Until now, Nixon has declined to say whether he actually would carry out the measure that was passed last month when the Republican-led Senate voted to override the Democratic governor’s veto.
Spokespeople for Nixon’s office and his labor department confirmed in separate statements to the Associated Press this week that the administration plans to abide by the bill’s directive to begin cutting benefits in January – unless blocked by a court.
The legislation links the duration of Missouri’s benefits to the unemployment rate, providing less whenever a lower percentage of the workforce is without jobs.
If Missouri’s statewide unemployment rate remains below 6 percent, benefits would be cut from the current 20 weeks – which already is one of the shorter periods nationally – to as few as 13 weeks.
That would be lower than every state except North Carolina, where benefits currently are capped at 12 weeks under a similar sliding scale.
A lawsuit filed by a firm that works for the AFL-CIO asks the Cole County Circuit Court to declare the measure unconstitutional and issue an injunction against enforcing it. No hearing has been scheduled for the lawsuit, which cites the timing of the Legislature’s votes.
After Nixon vetoed the bill, the House voted in May to override him.
But the Senate failed to act before the regular session ended May 15, instead waiting until a September session to complete the override. The lawsuit asserts the bill wasn’t eligible under the Missouri Constitution to be considered during the September session because it was vetoed far enough in advance of the end of the regular session.

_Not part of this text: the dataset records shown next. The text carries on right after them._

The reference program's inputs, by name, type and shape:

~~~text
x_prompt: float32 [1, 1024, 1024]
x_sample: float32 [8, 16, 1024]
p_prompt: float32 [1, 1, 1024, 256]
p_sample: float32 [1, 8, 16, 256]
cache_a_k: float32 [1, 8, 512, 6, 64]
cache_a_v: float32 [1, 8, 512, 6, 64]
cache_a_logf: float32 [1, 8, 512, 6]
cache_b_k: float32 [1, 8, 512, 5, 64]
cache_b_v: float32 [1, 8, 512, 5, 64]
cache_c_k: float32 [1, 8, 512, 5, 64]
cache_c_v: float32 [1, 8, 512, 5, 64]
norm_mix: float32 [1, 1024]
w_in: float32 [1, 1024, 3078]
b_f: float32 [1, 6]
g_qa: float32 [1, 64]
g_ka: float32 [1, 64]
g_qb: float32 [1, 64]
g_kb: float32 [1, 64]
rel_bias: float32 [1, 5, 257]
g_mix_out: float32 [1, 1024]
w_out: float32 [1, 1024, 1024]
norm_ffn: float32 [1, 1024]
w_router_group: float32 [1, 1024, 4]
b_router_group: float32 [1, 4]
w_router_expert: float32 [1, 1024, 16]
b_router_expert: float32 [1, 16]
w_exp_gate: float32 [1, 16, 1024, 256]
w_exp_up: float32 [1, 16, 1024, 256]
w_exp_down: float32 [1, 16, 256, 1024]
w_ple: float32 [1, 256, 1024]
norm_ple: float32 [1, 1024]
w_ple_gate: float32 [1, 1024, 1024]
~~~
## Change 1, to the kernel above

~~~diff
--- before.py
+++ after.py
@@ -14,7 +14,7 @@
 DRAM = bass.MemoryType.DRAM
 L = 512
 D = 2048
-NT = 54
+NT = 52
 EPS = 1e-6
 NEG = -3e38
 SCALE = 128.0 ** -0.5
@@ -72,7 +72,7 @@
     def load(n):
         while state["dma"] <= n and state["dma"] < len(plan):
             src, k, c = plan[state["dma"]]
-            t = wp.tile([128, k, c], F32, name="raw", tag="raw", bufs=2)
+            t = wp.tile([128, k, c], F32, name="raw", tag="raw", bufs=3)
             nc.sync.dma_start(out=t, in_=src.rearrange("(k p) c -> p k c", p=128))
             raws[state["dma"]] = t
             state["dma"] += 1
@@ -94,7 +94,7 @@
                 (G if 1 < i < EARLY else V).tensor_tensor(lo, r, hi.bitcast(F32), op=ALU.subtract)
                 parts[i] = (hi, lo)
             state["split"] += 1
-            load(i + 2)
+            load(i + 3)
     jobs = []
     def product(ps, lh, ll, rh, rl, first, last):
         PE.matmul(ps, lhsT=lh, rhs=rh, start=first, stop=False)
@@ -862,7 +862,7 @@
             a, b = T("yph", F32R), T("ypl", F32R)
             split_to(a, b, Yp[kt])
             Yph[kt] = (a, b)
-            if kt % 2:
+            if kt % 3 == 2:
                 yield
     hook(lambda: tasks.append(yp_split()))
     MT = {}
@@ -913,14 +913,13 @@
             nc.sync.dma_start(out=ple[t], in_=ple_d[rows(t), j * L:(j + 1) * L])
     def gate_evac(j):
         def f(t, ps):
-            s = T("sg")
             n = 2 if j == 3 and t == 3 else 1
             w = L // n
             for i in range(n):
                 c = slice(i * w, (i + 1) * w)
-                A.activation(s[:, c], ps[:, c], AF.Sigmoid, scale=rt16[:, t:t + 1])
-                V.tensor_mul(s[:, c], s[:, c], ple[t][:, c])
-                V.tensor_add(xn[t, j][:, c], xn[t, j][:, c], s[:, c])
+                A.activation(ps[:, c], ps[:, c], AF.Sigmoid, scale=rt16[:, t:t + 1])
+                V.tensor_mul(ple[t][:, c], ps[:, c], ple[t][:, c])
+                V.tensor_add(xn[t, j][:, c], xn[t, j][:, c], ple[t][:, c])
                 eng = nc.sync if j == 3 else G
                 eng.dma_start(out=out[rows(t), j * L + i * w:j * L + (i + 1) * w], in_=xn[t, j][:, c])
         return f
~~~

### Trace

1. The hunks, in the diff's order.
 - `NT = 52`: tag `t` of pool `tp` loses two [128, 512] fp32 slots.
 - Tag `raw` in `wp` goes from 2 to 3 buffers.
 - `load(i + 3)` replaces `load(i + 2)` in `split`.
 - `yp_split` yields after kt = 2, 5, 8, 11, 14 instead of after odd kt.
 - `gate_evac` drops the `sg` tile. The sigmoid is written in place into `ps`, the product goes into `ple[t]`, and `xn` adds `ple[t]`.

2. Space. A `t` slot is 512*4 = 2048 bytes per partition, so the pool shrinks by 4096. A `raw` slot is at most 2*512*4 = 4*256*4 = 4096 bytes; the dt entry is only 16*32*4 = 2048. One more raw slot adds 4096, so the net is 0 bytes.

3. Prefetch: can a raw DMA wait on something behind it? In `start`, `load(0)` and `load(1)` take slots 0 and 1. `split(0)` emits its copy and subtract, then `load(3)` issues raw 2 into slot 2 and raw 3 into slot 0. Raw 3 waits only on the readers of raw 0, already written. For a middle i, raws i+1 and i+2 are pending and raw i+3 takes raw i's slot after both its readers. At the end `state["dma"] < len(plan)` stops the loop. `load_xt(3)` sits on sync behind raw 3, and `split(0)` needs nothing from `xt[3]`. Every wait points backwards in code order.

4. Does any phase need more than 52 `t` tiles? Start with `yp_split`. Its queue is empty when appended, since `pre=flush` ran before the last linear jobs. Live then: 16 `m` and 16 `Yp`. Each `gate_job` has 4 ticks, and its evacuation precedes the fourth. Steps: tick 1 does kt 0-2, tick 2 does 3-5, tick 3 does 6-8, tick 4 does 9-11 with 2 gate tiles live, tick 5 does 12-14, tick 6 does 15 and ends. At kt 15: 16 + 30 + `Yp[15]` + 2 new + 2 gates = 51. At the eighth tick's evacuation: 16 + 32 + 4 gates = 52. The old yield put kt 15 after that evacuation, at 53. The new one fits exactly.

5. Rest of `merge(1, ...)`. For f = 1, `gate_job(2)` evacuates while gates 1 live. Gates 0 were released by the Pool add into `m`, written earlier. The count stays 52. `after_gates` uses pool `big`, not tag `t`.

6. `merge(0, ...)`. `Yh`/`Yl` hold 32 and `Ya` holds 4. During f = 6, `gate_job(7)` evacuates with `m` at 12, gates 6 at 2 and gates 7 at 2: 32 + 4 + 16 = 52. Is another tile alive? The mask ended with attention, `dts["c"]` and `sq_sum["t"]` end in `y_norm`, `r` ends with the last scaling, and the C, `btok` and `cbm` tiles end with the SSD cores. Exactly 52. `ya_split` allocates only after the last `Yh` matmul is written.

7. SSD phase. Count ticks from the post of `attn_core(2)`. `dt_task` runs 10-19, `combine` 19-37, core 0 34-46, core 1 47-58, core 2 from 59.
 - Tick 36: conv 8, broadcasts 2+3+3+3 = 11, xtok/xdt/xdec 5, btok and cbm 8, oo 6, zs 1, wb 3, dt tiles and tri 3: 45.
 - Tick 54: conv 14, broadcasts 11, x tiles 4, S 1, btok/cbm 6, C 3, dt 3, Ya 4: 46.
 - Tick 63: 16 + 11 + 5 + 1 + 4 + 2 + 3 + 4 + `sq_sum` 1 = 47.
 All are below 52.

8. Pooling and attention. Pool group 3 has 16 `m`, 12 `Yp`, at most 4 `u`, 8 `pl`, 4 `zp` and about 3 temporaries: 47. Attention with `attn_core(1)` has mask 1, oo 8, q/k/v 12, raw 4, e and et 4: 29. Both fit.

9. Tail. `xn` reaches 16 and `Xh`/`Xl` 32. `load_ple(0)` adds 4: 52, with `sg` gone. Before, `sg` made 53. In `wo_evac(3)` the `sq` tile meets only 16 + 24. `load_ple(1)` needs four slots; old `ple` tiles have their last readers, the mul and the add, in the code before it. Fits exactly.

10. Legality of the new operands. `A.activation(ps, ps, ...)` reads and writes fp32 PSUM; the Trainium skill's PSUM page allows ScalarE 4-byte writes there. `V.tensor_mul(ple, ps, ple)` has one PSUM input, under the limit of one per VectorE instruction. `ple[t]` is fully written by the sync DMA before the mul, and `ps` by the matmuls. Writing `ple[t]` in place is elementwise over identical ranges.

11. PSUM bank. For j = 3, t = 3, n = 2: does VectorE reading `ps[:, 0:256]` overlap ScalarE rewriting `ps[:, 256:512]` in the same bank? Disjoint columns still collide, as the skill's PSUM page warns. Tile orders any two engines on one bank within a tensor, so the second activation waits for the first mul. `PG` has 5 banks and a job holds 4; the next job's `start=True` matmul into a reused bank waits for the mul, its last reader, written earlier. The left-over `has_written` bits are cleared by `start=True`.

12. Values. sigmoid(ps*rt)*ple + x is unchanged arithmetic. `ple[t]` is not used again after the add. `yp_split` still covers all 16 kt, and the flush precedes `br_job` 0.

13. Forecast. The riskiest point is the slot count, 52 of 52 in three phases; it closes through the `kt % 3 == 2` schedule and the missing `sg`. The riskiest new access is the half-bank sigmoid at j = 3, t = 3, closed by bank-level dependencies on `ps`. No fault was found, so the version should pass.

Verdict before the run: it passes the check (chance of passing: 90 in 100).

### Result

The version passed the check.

Nixon previously raised similar concerns. Former Missouri Chief Justice Michael Wolff, who now is dean of the Saint Louis University School of Law, also previously told the AP that he believes the Senate missed its window to act.
“While serious questions remain unresolved over whether the legislature missed its opportunity to override the governor’s veto of House Bill 150, the department intends to implement the legislation while it monitors the pending litigation,” Lauren Schad, a spokeswoman for the Department of Labor and Industrial Relations, said in an email to the AP.
Democratic Attorney General Chris Koster, who is planning to run for governor next year to succeed the term-limited Nixon, had not previously taken a position on whether the cuts were legally enacted.
Koster spokeswoman Nanci Gonder said Thursday that the attorney general’s office will defend the department’s decision to implement the cuts.